Que faire alors pour limiter les dégâts ?

Il faut déplorer la défaillance des services de l’Etat dans le contrôle et suivi des écoles privées. Malgré l’affirmation en amont de ces services pour le contrôle du contenu et la qualité de la formation, le contrôle des évaluations, dans les faits il n’y a pas véritablement d’inspection ni contrôle rigoureux. On enseigne ce qu’on veut dans certaines de ces écoles. Le contrôle se réduit aux locaux, les tables, des détails inutiles. Pire, on envoie aux écoles des fiches à remplir sans être sur les lieux, le souci étant plus de satisfaire les desiderata des bailleurs de fonds. Ce qui pose un problème quant à l’objectivité des données statistiques. Les pouvoirs publics doivent prendre leurs responsabilités pour inverser la tendance pendant qu’il est encore temps. Voudrions-nous simplement des statistiques pour le FMI et la Banque Mondiale, s’interroge un pédagogue ? Non ! Ces institutions ont même fait leur aveu d’échec sur l’impasse où se trouve l’école dans les pays en voie de développement, soutient-il. Pour ce faire, il faudrait mettre l’accent sur le contenu de la formation, une équipe qualifiée et un corps d’inspection, aider les écoles à avoir des équipements à jour, favoriser le secteur industriel au lieu des sentiers battus comme finance/banque que tout le monde a tendance à faire, préconise notre pédagogue.

Si on n’y prend pas garde, pour un pays comme le Niger la relève en termes de ressources humaines risque de ne pas être assurée d’où la nécessité de bannir le laxisme coupable de l’Etat, s’inquiète notre interlocuteur. Et justement, selon des sources concordantes le dysfonctionnement du contrôle des écoles privées est réel. Sinon comment est-il possible de contrôler en 10 jours l’ensemble des écoles privées sur le territoire national ? L’on comprend aisément que cela soit possible lorsqu’il s’agissait simplement pour la mission de contrôle d’envoyer aux fondateurs des formulaires à remplir à leur guise quitte à les renvoyer via les compagnies de transport voyageurs !

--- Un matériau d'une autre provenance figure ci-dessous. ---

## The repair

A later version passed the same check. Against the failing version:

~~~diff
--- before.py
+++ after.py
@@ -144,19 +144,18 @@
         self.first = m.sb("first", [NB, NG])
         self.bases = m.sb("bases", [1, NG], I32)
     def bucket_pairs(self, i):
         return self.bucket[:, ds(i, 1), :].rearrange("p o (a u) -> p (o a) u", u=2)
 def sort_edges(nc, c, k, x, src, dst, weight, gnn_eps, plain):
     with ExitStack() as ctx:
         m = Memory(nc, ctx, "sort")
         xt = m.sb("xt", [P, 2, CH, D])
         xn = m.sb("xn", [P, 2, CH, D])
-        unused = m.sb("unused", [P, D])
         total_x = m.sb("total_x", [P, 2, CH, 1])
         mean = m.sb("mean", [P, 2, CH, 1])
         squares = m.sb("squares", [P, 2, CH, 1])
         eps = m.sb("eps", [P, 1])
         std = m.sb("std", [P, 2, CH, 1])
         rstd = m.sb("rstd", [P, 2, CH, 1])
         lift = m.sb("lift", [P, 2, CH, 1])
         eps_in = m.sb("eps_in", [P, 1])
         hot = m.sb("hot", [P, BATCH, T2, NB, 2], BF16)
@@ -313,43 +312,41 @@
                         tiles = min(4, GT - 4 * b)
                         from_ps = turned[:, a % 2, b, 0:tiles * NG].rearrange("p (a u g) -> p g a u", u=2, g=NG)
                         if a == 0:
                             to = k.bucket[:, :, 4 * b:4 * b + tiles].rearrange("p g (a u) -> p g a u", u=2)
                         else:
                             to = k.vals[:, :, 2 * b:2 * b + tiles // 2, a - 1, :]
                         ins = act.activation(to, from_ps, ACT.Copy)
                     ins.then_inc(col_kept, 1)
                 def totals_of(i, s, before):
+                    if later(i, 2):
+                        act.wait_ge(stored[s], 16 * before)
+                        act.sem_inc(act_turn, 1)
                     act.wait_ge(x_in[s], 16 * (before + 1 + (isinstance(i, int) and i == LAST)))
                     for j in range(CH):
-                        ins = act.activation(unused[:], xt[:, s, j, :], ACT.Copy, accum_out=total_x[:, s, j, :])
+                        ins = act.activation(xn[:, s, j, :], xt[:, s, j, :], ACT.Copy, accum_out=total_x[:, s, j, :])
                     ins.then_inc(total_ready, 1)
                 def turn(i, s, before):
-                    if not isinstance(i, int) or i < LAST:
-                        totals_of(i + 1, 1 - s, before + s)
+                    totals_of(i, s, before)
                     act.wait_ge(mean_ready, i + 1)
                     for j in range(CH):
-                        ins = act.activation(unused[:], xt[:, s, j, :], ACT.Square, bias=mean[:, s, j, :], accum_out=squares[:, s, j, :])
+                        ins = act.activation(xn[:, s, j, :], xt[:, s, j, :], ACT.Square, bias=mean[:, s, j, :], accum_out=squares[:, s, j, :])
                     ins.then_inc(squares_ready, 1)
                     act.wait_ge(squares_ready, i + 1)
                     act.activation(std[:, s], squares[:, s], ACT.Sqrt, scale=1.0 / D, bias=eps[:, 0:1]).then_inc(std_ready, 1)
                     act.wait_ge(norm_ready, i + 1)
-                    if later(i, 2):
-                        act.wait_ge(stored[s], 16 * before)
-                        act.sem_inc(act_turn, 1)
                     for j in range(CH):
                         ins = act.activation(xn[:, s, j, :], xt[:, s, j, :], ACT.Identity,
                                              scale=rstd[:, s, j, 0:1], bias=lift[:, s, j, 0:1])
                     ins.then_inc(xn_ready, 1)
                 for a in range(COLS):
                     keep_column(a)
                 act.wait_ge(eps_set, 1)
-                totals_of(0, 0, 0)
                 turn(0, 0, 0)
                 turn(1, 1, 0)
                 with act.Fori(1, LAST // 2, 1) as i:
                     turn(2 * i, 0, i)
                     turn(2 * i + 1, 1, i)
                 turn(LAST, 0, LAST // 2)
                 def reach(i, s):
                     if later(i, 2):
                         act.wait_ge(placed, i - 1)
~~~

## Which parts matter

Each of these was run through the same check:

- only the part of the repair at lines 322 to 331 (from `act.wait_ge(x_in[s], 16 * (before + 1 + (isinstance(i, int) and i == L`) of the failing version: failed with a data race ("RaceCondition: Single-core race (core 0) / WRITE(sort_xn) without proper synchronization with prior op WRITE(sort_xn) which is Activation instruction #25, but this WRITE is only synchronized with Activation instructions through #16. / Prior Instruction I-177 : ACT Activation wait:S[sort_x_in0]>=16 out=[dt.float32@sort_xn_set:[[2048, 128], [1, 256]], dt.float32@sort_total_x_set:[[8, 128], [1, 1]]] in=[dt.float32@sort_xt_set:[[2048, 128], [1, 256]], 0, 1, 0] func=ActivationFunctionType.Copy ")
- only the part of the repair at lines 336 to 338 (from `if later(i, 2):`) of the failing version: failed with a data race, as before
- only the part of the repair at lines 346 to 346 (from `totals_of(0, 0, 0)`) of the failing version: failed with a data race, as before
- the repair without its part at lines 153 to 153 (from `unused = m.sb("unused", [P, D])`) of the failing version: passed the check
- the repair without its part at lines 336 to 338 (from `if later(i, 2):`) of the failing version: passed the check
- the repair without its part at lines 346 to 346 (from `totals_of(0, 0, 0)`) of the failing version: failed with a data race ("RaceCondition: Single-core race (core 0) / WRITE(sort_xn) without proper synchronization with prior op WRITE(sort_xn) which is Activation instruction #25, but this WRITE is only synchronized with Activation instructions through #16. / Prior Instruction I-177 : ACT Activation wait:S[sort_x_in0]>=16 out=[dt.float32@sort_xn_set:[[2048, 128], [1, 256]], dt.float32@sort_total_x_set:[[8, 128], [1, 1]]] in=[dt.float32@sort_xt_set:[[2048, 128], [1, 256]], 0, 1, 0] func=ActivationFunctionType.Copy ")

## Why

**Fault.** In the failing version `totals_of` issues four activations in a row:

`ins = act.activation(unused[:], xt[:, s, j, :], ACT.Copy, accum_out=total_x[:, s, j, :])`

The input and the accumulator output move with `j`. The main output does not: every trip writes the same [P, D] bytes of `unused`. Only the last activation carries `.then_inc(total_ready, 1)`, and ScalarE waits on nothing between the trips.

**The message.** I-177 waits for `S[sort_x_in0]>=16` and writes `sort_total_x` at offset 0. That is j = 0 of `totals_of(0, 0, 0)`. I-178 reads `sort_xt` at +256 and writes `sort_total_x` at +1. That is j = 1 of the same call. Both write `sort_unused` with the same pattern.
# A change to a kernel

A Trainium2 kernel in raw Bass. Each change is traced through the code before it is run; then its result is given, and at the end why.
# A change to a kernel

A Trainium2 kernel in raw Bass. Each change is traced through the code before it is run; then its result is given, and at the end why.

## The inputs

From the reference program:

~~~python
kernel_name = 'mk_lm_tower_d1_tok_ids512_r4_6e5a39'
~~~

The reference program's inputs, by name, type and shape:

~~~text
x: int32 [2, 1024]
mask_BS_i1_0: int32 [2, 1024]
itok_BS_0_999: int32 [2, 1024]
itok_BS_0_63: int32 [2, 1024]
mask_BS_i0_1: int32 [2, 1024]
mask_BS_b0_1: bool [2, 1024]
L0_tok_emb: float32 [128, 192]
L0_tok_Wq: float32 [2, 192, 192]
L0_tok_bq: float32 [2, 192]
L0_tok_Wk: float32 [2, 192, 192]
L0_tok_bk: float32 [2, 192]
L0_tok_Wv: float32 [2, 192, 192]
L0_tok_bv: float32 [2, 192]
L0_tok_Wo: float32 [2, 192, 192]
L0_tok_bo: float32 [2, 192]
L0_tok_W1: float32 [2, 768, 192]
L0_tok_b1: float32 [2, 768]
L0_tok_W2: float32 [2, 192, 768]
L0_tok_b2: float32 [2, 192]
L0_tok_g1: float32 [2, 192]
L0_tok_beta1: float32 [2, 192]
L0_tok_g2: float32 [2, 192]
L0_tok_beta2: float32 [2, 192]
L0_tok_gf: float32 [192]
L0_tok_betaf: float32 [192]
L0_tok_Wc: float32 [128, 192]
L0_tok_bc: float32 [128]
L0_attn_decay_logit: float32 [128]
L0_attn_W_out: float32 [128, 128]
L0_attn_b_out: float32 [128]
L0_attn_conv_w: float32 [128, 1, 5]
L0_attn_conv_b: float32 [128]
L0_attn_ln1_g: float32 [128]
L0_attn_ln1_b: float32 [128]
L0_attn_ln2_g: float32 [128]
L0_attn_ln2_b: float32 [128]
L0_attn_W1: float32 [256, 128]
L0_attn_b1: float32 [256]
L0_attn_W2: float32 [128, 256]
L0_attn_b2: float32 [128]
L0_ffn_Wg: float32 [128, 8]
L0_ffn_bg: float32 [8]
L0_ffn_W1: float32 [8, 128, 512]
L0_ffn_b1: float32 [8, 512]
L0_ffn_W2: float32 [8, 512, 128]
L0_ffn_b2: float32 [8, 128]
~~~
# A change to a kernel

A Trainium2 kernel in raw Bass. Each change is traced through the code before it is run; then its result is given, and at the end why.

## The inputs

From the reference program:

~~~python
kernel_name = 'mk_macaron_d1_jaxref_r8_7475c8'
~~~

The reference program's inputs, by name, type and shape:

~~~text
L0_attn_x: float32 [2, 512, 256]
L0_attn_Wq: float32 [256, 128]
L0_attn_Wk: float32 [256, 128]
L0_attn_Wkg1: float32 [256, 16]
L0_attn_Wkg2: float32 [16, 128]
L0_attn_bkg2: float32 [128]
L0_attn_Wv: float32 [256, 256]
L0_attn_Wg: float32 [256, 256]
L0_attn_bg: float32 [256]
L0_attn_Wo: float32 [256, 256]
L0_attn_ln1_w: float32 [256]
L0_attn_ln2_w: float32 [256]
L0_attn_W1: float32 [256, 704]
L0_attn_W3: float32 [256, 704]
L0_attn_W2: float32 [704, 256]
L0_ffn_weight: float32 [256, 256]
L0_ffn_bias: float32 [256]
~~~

Il faut par ailleurs dénoncer d’autres mauvaises pratiques, une sorte de complicité entre des fondateurs d’écoles privées et certains responsables administratifs. En effet, par exemple selon nos sources, certaines filières ne peuvent être enseignées par les écoles privées qu’après deux ans d’exercice et ce, après un examen minutieux du dossier de l’école par une commission nationale. Mais certaines écoles commencent directement par enseigner toutes les filières qu’elles souhaitent avec la complicité de certains agents de l’Etat habilités à appliquer la loi. A ce niveau, une de nos sources parle d’une sorte de mafia qui contourne toutes ces mesures coercitives pour la bonne administration de l’école privée. Selon une source, pour enseigner certaines filières il faut l’aval des experts du domaine. Mais certaines écoles ont fini par corrompre la chaîne de sorte que c’est au finish certains experts eux-mêmes qui préparent les dossiers en lieu et place des écoles. Ce qui fait que selon notre source la performance d’une école ne suffit pas pour jouir de la bonne grâce des experts. Ce qui en dit long sur la défaillance du suivi et contrôle des écoles privées.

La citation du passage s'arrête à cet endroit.